Most traders spend years searching for the perfect strategy.
Higher win rate.
Better entries.
Better indicators.
Better setups.
But there is one concept that has ended more trading careers than bad strategies ever did:
Risk of Ruin
Risk of Ruin is the probability of losing so much capital that recovery becomes extremely difficult or practically impossible.
And here’s the surprising part: You can have a profitable strategy and still face Risk of Ruin.
Let’s Take An Example
Suppose you’re trading Nifty options.
Your backtest shows:
• Win Rate = 55%
• Risk:Reward = 1:1
On paper, you have a positive expectancy.
Now let’s look at position sizing.
You start with ₹10 lakh and decide to risk:
10% of capital per trade
Then a losing streak arrives.
Not because the strategy stopped working.
Just because probabilities don’t play out evenly.
After 10 consecutive losses: ₹10L → ₹9L → ₹8.1L → ₹7.3L → … → ~₹3.5L
Your capital is down roughly 65%.
To recover from that loss, you now need nearly +185% returns.

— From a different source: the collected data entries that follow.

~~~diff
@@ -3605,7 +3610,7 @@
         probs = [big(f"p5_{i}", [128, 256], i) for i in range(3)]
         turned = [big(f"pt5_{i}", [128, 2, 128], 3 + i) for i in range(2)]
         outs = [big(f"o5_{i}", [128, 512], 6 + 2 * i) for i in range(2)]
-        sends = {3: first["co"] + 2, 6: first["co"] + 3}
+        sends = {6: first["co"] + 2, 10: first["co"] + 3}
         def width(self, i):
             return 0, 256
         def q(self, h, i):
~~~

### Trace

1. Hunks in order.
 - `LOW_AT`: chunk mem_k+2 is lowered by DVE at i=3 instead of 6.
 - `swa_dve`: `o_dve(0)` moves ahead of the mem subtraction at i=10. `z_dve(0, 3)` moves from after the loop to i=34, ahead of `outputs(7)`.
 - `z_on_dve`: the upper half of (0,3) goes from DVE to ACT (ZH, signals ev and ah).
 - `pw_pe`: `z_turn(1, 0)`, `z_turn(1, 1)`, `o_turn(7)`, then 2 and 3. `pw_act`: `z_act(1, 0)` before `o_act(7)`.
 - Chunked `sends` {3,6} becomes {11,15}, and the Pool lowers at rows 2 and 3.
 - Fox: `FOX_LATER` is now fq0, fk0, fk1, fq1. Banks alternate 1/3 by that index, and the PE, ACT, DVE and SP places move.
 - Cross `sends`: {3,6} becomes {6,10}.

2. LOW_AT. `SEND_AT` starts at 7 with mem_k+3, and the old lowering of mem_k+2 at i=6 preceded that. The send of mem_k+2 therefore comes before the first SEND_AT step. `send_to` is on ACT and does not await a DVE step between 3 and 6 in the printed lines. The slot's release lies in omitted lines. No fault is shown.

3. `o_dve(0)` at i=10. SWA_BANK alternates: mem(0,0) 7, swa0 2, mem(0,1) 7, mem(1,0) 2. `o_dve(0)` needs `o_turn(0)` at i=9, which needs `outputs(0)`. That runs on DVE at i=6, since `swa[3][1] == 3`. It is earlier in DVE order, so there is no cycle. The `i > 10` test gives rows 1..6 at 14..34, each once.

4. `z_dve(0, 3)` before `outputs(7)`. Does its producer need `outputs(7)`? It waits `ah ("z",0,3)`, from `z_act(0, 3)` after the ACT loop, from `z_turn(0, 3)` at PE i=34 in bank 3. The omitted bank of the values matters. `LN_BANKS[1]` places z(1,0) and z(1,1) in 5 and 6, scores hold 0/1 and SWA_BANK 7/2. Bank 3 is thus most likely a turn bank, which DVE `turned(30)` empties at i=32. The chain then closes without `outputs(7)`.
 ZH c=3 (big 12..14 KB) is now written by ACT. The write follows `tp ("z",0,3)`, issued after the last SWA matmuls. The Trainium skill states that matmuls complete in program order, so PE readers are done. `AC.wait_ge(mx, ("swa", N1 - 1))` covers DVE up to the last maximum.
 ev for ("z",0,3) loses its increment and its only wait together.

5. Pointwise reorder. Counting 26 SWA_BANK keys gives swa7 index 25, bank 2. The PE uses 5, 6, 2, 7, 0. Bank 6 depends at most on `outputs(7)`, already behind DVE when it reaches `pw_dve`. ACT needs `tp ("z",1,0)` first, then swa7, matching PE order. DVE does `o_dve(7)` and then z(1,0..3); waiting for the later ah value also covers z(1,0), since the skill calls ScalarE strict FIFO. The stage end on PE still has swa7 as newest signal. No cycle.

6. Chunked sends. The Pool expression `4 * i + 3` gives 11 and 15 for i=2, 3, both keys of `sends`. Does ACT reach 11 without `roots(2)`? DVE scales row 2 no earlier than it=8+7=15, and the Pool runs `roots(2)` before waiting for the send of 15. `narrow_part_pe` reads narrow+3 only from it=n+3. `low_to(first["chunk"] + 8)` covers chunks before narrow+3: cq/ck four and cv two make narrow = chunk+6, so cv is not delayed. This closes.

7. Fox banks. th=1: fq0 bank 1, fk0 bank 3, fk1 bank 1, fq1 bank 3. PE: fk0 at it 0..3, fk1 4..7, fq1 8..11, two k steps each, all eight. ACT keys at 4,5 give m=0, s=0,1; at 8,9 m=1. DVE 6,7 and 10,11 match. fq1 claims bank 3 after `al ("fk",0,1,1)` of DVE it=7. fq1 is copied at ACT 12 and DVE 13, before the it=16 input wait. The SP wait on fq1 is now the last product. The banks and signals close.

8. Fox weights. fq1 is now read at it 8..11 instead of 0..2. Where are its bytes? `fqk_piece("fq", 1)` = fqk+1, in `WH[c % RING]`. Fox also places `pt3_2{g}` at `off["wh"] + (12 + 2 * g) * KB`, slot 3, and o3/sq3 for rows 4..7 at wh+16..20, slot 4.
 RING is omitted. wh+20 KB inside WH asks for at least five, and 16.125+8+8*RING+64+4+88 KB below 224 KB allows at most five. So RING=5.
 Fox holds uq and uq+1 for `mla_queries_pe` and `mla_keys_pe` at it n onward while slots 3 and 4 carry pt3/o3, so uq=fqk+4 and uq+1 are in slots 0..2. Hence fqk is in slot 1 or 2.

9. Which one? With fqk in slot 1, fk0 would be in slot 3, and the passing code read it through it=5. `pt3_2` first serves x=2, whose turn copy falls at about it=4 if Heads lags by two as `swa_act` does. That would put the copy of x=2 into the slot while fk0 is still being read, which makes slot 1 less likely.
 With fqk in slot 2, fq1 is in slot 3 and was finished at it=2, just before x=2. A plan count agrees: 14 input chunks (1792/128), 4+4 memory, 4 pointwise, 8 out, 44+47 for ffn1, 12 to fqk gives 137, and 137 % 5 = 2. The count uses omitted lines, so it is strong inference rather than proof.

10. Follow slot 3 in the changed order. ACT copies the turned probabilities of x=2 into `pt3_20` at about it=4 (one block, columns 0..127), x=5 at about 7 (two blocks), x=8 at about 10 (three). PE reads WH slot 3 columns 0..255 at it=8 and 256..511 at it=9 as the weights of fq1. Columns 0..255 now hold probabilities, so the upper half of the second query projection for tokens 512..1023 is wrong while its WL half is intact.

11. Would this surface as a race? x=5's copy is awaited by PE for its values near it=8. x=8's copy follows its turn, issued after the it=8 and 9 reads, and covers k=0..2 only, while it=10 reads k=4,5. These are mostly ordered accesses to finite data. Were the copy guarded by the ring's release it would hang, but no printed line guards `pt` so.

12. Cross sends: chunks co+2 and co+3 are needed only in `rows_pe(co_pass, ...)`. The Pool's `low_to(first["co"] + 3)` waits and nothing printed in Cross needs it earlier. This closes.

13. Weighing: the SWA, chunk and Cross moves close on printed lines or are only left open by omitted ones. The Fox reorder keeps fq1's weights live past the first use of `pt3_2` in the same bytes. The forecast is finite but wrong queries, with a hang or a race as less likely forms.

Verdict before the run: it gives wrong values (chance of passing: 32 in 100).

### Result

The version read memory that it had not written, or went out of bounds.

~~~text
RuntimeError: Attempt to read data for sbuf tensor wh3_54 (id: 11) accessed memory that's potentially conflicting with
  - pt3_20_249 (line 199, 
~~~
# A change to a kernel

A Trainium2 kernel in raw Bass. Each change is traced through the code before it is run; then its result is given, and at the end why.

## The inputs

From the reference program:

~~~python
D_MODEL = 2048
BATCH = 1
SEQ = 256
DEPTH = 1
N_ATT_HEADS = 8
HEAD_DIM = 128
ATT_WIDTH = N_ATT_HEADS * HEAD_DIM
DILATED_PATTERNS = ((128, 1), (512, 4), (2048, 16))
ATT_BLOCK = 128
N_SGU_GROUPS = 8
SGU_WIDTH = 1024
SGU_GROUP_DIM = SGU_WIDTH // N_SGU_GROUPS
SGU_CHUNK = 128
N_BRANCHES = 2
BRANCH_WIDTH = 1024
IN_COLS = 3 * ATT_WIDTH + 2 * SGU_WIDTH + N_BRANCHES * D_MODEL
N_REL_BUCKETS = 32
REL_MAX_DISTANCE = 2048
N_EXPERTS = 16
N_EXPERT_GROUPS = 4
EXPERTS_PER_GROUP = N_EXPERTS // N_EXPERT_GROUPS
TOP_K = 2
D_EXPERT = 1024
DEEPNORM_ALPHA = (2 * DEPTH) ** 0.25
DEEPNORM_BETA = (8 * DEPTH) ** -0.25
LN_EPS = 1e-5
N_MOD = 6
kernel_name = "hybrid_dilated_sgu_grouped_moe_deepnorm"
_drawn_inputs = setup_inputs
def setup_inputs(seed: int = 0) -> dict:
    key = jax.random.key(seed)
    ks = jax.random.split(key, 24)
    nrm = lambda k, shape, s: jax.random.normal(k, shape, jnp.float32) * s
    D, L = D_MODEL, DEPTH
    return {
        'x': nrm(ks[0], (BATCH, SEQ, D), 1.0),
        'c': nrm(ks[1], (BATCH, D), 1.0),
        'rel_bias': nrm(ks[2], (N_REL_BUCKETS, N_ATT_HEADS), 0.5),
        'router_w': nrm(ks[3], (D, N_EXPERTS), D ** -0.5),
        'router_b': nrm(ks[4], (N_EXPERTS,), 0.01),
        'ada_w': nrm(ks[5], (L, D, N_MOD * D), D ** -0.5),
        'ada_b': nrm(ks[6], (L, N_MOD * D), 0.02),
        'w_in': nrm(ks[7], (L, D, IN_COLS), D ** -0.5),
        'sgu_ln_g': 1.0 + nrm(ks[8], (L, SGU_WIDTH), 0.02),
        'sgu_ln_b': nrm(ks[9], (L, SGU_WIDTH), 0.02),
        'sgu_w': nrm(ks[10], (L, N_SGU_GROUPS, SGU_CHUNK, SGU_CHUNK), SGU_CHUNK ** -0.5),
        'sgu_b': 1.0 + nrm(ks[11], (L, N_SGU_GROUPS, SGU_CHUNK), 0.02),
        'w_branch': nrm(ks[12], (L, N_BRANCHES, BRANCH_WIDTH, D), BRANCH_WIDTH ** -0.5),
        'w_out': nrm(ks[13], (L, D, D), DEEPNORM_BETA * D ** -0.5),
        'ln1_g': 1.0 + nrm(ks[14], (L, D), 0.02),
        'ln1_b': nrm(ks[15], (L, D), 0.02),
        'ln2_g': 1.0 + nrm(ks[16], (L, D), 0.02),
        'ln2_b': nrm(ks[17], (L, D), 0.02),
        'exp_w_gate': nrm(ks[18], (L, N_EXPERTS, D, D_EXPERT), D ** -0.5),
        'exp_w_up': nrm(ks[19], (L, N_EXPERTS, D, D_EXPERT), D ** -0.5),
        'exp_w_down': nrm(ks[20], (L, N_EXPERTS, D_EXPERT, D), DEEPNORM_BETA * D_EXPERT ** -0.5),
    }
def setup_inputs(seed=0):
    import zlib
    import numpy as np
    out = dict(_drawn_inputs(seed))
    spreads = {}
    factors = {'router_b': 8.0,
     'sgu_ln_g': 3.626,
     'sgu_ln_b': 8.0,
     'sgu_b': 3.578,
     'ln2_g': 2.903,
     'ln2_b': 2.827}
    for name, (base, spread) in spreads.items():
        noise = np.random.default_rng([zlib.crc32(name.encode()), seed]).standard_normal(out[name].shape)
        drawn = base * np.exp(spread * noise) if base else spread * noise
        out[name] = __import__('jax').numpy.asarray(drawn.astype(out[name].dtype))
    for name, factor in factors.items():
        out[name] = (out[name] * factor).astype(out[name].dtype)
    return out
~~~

The strategy may still have an edge.
But the account may never fully recover.
Hero-Zero Setups
Many traders don’t lose money because of bad strategies.
They lose money because they try to get rich quickly.
Examples:
• All-in expiry trades
• Out-of-the-money lottery options
• Doubling position size after losses
• Trading without predefined risk
• Trying to recover losses in one trade
The thinking often becomes:
“One big trade can change everything.”
Unfortunately, one big trade often ends everything.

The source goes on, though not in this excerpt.